Chan et al (2015) conducted a single-dose pharmacokinetic study on midazolam and digoxin, and showed an increase in drug absorption rate but no effect on overall exposure of the drug to the individual. In a similar study design, Gesquiere et al (2016) looked at fenofibrate and posaconazole. They found a marked reduction in the absorption of posaconazole, highlighting the potential for early treatment failure and the need for close monitoring.

Conclusion

The number of bariatric surgery procedures is increasing. This surgery has the potential to reduce prescribing for a wide range of drugs, including insulins, oral diabetes medications, beta-blockers, statins, NSAIDs and antidepressants, and reduce the indicdence of hypertension and type 2 diabetes (Yska et al, 2013; Bland et al, 2016).

There is a lack of high-quality, long-term large studies. The current literature recommends close monitoring of the patient for an extended time after bariatric surgery.

Drug-specific changes have been reported in single-dose pharmacokinetic studies (Padwal et al, 2012; Chan et al 2015; Gesquiere et al, 2016; Krieger et al, 2017). There is potential for the use of drug simulation models (Darwich et al, 2012). Liquid formulations of levothyroxine have been promoted, but the effect on costs needs to be considered.
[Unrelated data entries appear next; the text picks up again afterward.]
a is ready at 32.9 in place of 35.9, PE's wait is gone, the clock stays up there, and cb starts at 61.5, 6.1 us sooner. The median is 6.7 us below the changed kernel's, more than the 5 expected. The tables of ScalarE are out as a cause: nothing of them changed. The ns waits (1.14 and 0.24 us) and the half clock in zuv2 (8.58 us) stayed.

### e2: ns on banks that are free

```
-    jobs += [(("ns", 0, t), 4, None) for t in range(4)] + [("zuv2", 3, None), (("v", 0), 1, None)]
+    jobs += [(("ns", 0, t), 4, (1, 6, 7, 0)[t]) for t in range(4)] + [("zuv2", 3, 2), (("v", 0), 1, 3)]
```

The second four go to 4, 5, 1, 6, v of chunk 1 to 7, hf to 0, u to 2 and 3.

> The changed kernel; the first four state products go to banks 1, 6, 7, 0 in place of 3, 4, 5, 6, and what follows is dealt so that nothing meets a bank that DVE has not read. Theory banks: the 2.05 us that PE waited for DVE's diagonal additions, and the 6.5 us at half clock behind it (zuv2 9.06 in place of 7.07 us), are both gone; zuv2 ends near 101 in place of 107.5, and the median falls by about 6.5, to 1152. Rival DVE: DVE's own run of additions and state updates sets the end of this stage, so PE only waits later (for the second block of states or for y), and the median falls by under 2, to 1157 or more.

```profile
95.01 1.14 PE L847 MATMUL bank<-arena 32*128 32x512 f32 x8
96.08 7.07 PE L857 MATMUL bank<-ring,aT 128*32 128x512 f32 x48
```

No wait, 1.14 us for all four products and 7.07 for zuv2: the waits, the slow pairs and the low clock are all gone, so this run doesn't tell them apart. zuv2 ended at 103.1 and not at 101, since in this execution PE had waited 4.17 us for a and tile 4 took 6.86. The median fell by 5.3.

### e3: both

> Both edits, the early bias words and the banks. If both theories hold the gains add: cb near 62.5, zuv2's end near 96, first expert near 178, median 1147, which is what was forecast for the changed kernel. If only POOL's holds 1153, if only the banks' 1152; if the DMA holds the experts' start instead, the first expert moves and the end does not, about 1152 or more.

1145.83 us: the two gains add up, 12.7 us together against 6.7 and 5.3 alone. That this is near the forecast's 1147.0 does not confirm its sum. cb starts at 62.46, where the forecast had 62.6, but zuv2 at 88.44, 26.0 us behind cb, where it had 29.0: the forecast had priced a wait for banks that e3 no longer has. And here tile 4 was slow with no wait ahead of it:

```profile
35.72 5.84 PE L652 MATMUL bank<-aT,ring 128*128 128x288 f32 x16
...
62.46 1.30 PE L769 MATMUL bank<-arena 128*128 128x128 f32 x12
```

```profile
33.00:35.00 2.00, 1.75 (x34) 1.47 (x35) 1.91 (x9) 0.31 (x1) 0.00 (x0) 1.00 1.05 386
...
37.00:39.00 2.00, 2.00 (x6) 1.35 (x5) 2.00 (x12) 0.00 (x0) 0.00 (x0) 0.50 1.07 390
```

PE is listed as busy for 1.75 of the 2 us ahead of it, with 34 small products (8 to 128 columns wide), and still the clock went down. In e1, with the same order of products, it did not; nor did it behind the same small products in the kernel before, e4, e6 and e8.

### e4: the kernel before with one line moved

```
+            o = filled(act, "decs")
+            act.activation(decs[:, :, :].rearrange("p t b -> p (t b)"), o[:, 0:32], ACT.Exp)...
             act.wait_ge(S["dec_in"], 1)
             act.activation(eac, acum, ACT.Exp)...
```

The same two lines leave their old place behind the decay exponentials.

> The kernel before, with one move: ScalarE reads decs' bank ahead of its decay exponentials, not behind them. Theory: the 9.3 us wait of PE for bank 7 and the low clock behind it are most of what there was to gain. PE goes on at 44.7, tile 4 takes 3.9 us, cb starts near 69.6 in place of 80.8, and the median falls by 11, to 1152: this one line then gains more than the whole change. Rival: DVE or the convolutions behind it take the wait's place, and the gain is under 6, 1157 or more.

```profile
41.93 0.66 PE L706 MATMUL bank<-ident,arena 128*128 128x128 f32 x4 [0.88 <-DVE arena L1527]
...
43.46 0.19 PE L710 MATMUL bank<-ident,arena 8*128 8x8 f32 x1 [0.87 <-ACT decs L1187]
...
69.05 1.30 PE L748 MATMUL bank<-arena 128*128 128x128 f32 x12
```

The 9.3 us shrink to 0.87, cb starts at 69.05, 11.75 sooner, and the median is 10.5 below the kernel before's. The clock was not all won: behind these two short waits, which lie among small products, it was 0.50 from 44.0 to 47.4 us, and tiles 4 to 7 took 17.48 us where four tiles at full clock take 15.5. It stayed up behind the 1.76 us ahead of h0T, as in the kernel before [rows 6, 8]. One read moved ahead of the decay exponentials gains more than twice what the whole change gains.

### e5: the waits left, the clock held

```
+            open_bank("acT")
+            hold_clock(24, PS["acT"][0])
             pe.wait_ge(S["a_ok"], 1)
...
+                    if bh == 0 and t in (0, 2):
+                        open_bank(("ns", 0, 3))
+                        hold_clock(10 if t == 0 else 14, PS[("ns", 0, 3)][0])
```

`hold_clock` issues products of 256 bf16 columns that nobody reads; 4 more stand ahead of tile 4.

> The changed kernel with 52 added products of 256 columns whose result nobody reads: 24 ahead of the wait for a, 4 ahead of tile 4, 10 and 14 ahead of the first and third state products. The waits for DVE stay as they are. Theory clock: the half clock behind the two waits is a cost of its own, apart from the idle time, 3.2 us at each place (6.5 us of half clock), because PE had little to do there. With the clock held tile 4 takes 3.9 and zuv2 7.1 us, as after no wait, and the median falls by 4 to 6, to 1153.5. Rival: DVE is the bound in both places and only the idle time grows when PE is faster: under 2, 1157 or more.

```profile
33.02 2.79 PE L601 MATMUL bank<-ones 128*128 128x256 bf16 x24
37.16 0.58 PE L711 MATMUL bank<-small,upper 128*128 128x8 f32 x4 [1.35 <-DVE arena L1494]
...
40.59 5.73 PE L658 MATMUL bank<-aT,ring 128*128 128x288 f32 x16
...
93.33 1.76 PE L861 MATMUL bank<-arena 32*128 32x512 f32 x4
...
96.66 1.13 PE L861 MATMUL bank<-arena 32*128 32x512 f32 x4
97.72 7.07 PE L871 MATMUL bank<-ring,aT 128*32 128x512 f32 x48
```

Individual attention to patient needs and a patient-centred model of care is recommended to best meet the needs of this complex cohort. Pharmacists could have an increased role to play in the post-operative management phase.

Key Points

  • Little is known about the impact of bariatric surgery on patients' medication burden or the absorption of drugs
  • This surgery has the potential to reduce prescribing for a wide range of drugs, including insulins, oral diabetes medications, beta-blockers, statins, NSAIDs and antidepressants
  • It may be pertinent to consider other drug formulations in people who have undergone surgery

CPD reflective questions

  • In your experience, how often do you prescribe for people who have undergone bariatric surgery? How has this article affected your prescribing decisions?
  • Using a reflective model of choice, consider how you would support a patient who is about to undergo bariatric surgery. What factors would you need to address when carrying out a consultation?
  • What did you learn as a consequence of reading the article?